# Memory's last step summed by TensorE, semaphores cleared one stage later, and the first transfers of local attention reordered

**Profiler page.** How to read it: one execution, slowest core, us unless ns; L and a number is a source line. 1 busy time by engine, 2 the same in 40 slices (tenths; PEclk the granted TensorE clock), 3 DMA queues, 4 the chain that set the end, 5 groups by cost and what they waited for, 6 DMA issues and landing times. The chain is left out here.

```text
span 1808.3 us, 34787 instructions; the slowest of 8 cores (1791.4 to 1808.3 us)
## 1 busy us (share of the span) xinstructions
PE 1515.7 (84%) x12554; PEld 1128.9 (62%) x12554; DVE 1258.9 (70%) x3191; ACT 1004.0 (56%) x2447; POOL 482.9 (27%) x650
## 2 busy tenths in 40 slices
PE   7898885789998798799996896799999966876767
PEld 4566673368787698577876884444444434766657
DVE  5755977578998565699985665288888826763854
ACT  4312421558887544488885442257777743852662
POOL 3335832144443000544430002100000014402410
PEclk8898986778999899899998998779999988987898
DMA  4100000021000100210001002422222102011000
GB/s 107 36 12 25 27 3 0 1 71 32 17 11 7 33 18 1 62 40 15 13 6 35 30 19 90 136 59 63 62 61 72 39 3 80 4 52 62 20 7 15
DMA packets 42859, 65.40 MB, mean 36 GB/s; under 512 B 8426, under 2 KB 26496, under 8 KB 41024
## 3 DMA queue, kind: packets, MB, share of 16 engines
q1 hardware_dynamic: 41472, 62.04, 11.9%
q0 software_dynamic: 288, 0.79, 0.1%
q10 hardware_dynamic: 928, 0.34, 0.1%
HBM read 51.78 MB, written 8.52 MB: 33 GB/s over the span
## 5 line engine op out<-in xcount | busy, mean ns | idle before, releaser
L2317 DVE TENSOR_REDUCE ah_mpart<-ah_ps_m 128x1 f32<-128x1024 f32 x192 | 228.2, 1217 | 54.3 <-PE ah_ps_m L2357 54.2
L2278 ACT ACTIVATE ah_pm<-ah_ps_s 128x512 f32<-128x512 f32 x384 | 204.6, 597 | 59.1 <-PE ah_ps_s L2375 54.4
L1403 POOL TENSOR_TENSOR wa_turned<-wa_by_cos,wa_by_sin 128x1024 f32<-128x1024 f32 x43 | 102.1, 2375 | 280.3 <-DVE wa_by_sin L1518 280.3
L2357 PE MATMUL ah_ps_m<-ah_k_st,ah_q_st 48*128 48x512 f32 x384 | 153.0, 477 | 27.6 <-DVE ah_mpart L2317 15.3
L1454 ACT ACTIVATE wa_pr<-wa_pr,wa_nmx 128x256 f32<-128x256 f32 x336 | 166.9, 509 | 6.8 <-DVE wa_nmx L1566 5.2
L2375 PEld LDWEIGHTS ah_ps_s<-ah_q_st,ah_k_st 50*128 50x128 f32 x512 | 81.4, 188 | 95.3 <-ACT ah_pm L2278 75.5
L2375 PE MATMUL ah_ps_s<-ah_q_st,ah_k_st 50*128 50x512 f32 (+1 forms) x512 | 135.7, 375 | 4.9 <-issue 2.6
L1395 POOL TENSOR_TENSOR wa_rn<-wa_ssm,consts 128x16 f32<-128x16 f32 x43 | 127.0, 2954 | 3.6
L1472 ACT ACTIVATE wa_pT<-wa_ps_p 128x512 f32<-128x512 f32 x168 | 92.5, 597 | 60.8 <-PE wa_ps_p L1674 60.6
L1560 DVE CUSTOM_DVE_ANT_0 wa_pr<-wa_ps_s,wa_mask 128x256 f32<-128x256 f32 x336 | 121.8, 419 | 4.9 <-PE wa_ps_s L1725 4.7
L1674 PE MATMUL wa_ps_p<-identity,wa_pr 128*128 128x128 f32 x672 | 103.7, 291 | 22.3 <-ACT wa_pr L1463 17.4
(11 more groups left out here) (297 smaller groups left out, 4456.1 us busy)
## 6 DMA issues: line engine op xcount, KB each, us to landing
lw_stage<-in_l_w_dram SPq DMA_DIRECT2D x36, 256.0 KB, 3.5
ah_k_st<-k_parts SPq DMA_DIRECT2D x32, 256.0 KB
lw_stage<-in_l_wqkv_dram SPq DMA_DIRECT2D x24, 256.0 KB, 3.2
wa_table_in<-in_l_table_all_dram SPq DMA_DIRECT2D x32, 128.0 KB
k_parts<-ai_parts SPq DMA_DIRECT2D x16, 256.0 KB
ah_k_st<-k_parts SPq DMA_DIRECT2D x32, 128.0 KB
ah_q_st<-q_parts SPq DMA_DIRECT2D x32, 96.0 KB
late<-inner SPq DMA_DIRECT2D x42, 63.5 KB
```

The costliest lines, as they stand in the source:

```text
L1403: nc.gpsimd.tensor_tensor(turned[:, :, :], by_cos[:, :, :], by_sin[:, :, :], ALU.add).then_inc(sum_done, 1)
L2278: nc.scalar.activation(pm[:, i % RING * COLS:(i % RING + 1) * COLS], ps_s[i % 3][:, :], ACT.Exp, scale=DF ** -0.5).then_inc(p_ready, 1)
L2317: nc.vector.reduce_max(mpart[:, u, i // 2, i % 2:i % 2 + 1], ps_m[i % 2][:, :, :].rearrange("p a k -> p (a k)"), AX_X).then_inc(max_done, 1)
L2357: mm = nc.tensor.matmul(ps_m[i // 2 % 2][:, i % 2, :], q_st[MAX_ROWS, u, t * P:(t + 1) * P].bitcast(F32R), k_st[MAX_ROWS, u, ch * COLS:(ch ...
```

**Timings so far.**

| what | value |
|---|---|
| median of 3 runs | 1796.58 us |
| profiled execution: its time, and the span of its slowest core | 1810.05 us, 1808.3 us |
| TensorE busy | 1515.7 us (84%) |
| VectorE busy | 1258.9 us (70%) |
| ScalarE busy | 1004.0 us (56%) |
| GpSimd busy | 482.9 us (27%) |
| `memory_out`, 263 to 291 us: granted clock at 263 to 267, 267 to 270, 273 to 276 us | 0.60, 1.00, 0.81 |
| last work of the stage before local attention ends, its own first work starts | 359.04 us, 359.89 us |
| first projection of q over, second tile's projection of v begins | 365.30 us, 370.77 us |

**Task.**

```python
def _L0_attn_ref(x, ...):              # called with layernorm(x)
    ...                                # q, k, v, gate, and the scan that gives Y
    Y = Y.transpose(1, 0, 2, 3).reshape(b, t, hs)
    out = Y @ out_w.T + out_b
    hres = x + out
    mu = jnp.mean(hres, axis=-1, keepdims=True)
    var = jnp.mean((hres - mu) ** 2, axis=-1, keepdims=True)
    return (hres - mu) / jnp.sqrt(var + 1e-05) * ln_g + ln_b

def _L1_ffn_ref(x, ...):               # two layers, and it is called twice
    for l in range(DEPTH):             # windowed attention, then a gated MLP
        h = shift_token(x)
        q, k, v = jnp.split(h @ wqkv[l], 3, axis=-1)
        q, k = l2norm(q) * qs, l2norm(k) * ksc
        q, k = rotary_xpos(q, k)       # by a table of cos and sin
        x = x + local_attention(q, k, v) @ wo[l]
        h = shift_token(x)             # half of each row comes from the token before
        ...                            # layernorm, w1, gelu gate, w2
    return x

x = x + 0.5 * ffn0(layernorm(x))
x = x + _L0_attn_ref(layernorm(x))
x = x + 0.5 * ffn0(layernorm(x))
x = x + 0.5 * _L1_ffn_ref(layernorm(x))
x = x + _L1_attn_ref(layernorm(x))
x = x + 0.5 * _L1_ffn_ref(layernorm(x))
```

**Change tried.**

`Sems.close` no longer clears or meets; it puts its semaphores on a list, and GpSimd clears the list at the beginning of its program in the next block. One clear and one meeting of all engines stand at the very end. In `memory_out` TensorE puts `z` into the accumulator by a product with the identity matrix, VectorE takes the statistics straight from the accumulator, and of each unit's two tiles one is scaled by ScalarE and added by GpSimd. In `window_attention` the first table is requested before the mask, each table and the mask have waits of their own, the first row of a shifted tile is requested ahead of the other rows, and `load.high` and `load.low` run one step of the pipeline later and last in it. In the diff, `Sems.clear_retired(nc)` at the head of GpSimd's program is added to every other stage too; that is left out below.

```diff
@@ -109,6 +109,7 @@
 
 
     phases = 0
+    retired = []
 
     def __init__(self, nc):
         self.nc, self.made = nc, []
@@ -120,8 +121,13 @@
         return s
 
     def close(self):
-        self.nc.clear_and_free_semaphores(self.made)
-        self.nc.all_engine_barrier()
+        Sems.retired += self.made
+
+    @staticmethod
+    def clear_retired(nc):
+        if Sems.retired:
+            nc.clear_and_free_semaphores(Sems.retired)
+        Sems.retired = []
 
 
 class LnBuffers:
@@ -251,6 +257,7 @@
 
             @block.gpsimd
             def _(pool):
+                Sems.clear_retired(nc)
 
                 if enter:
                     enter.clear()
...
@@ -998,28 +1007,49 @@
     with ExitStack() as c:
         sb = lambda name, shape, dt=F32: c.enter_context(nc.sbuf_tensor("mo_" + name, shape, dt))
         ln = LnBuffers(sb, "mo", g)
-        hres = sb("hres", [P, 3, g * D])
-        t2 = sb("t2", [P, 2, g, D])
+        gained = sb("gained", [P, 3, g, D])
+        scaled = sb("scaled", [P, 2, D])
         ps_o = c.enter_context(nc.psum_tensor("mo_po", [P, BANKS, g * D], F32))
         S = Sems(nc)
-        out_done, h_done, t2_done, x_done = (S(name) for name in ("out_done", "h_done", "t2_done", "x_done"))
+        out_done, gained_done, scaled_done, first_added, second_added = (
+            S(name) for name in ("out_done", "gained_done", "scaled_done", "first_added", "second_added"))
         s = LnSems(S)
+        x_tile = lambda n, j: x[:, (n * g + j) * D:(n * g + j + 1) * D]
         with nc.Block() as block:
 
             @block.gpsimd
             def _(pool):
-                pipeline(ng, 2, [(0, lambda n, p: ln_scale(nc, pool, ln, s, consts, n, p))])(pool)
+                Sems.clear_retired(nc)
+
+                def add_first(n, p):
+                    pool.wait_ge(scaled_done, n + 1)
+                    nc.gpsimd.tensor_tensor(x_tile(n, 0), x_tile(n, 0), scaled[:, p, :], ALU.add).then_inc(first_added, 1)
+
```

####

WHAT TO PRODUCE:
Filter the records, keeping only lines that contain "True", and show those lines.

SOLUTION TO THE EXERCISE:
    mu = jnp.mean(hres, axis=-1, keepdims=True)
    var = jnp.mean((hres - mu) ** 2, axis=-1, keepdims=True)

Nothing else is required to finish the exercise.